China in One Country: interdependence or globalisation ‘with Chinese characteristics’?

LSE IDEAS Strategic Update by George Magnus

LSE IDEAS
8 min readJul 13, 2020

Globalisation has stalled, and may be in retreat. Despite the ongoing financial crisis, trade war, and pandemic, many observers still assert that the United States, the West, and China’s unique economic interdependence will continue to prop up some frayed globalisation. Perhaps so, but we cannot overlook the politics driving ‘decoupling’ in the United States and ‘self-reliance’ in China. Both ideas have their governmental protagonists, and both threaten to undermine globalisation even further.

Although the United States is currently convulsed by division and unrest ahead of the 2020 presidential election, we mostly understand how the US systems of government and business work. We also think we know where America’s interests lie, even if the Trump administration pushes these assumptions to their limit. In China’s case, however, little of this is well understood. When Xi Jinping champions globalisation, what, exactly, does he mean? And what do Chinese leaders mean when they refer to self-reliance? Is it autarky, or a new form of globalisation with Chinese characteristics, as President Xi might say?

Globalisation on the wane

Before the financial crisis, world trade grew at twice the rate of global GDP for three decades. Since, however, it has, on average, grown only in line with it. The volume of merchandise trade in early 2020 was 70 per cent below where it would have been had the 1990–2008 trend continued.[1] Global cross-border lending by banks is now about 36 per cent of world GDP, compared with 55 per cent before 2008.[2] Global foreign direct investment amounted to barely 1.5 per cent of world GDP in 2019, below even the 2008 slump to two per cent.[3] Indeed, the so-called Sino-US trade war and rising protectionism around the world have undermined world trade. And now, in the wake of the pandemic, supply chainsthe plumbing of globalisationare increasingly in the cross-hairs, with governments and companies reconsidering the complexities of such chains. Several countries, including for example, Japan, often citing national security, are now trying to lure companies out of China to produce certain goods either at or closer to home. Beijing, meanwhile, wants to keep manufacturing, technology, telecommunications, and financing supply chains intact and rooted in China, also in the name of national security.

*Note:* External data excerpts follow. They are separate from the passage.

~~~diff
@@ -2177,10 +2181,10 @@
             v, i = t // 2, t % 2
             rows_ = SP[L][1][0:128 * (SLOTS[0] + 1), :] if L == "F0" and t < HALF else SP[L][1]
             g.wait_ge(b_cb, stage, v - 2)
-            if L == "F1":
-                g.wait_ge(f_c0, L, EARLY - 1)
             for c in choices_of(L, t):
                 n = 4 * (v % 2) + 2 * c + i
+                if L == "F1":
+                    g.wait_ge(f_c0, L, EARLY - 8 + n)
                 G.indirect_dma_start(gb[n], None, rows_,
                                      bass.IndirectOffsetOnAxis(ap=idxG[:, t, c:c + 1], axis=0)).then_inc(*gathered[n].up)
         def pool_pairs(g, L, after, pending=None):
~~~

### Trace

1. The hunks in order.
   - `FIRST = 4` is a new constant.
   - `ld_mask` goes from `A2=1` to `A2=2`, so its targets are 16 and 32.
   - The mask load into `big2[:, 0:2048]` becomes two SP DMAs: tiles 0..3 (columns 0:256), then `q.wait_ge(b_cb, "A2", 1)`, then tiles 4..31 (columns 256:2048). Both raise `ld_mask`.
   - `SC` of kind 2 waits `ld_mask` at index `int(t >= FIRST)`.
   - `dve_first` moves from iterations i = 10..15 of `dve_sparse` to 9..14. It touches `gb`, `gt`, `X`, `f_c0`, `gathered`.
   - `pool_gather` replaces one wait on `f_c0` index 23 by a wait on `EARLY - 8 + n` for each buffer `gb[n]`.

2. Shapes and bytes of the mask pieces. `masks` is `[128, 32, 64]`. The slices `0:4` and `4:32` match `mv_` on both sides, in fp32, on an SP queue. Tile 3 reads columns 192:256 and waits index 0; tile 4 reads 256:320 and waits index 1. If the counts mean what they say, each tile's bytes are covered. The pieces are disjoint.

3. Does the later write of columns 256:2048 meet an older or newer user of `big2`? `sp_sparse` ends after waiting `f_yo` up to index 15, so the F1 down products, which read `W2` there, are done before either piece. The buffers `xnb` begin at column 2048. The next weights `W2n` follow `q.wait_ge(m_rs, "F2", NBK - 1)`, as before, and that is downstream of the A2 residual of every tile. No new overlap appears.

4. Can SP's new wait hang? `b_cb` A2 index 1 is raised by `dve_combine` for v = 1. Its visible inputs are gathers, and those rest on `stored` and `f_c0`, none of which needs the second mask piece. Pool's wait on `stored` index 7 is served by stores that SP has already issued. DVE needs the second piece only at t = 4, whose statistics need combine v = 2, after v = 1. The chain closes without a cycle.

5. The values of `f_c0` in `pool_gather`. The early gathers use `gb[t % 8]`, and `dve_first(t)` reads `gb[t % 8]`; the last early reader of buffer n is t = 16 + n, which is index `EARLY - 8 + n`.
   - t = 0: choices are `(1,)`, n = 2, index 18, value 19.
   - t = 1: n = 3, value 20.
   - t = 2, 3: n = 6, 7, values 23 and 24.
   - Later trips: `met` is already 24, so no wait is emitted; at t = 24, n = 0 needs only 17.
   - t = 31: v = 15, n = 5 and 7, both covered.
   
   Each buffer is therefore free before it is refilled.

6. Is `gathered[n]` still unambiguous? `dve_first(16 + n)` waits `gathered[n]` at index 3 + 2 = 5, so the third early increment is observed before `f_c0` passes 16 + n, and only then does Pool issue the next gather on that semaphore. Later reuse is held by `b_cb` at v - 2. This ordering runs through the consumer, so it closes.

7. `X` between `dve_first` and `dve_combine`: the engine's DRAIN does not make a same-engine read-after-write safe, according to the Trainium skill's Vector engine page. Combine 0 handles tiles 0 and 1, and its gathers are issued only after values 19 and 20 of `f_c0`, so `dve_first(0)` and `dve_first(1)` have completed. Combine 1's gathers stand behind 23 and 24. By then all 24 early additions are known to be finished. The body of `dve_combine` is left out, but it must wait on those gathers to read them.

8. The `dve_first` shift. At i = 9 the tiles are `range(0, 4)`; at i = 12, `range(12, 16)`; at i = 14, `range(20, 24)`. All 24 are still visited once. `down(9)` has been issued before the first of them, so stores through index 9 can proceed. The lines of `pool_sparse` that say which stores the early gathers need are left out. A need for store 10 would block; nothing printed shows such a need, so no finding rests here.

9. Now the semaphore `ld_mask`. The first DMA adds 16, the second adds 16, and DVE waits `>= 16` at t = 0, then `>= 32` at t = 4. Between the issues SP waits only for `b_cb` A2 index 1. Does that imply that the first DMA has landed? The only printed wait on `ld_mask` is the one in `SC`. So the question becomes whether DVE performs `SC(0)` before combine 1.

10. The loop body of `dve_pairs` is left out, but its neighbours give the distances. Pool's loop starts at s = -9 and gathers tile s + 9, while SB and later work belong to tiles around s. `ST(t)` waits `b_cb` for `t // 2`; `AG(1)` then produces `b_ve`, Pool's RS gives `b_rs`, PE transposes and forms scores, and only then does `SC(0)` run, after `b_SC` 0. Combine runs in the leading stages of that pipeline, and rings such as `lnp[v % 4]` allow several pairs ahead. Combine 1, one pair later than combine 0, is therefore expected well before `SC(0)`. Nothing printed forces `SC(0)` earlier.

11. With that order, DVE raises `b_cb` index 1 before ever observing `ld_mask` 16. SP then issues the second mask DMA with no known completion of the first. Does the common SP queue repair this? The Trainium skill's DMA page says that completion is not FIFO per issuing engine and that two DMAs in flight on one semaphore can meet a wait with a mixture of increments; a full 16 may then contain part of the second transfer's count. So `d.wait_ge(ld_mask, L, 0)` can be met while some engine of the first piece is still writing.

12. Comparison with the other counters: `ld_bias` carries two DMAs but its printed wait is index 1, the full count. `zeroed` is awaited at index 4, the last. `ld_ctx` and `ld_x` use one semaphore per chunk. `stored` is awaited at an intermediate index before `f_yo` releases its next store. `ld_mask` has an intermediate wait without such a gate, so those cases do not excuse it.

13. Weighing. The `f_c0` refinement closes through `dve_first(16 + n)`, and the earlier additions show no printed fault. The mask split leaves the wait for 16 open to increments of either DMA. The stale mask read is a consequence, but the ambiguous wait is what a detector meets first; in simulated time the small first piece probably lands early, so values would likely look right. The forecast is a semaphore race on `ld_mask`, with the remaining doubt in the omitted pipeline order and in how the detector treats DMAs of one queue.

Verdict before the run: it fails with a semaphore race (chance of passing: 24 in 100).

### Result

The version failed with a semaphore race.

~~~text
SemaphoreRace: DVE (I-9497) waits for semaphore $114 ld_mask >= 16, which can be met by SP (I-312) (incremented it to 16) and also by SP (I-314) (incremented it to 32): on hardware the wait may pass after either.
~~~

Although these developments are worrying, lacking leadership has been the most disconcerting occurrence of the last few years. The United States under President Trump has abandoned the global leadership role it is uniquely equipped to perform, while China, keen to be seen as a new leader, lacks the ability to be one.

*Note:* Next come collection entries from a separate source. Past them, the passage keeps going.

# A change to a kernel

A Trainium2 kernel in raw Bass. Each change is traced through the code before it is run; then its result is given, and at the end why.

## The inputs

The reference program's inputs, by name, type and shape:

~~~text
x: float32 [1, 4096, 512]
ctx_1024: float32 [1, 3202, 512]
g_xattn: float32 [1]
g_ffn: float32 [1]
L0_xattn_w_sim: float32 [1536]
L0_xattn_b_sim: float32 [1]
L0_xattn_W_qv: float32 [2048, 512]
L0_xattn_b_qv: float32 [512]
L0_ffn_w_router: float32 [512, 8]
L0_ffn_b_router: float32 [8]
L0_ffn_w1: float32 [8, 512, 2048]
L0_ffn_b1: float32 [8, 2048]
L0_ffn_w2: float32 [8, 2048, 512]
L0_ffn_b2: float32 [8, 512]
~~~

President Xi Jinping made the case for Chinese leadership to the acclaim of the world’s elite in Davos in 2017, and again the following year at the Boao Forum, its own Davos on the island of Hainan. And yet, despite rhetoric pleasing to the global elite, what Chinese globalisation means diverges from the term’s traditional meaning.

China has unquestionably been the major beneficiary of the world’s open trading system: its firms have been active in global mergers and acquisitions while banks, now the world’s biggest in terms of assets, have funded infrastructure throughout Beijing’s expansive Belt and Road Initiative. But for China, globalisation remains a Western construct. A more assertive China hopes to redefine the term to meet its own goals, such as pursuing ‘self-reliance’ in key sectors. This entails policies and goals that, in many respects, are the antithesis of globalisation.

The state of Xi’s China

China is self-evidently a socialist state, but more to the point, a Leninist state. Although it has sought engagement with the West and global system in order to ‘catch up’ economically, build interdependence, and improve the well-being of its citizens, Beijing has always emphasised the centrality of the Communist Party and state’s role. This is essential: The Party takes credit for the past, present, and future success of the country, and is fundamental to economic management and the role of state enterprises. Under Xi, this emphasis has become particularly pronounced. The current economic and operational management conditions facing private, including foreign, firmsthe backbone of employment and imported know-how respectivelyare now more unfavourable than they had been in decades.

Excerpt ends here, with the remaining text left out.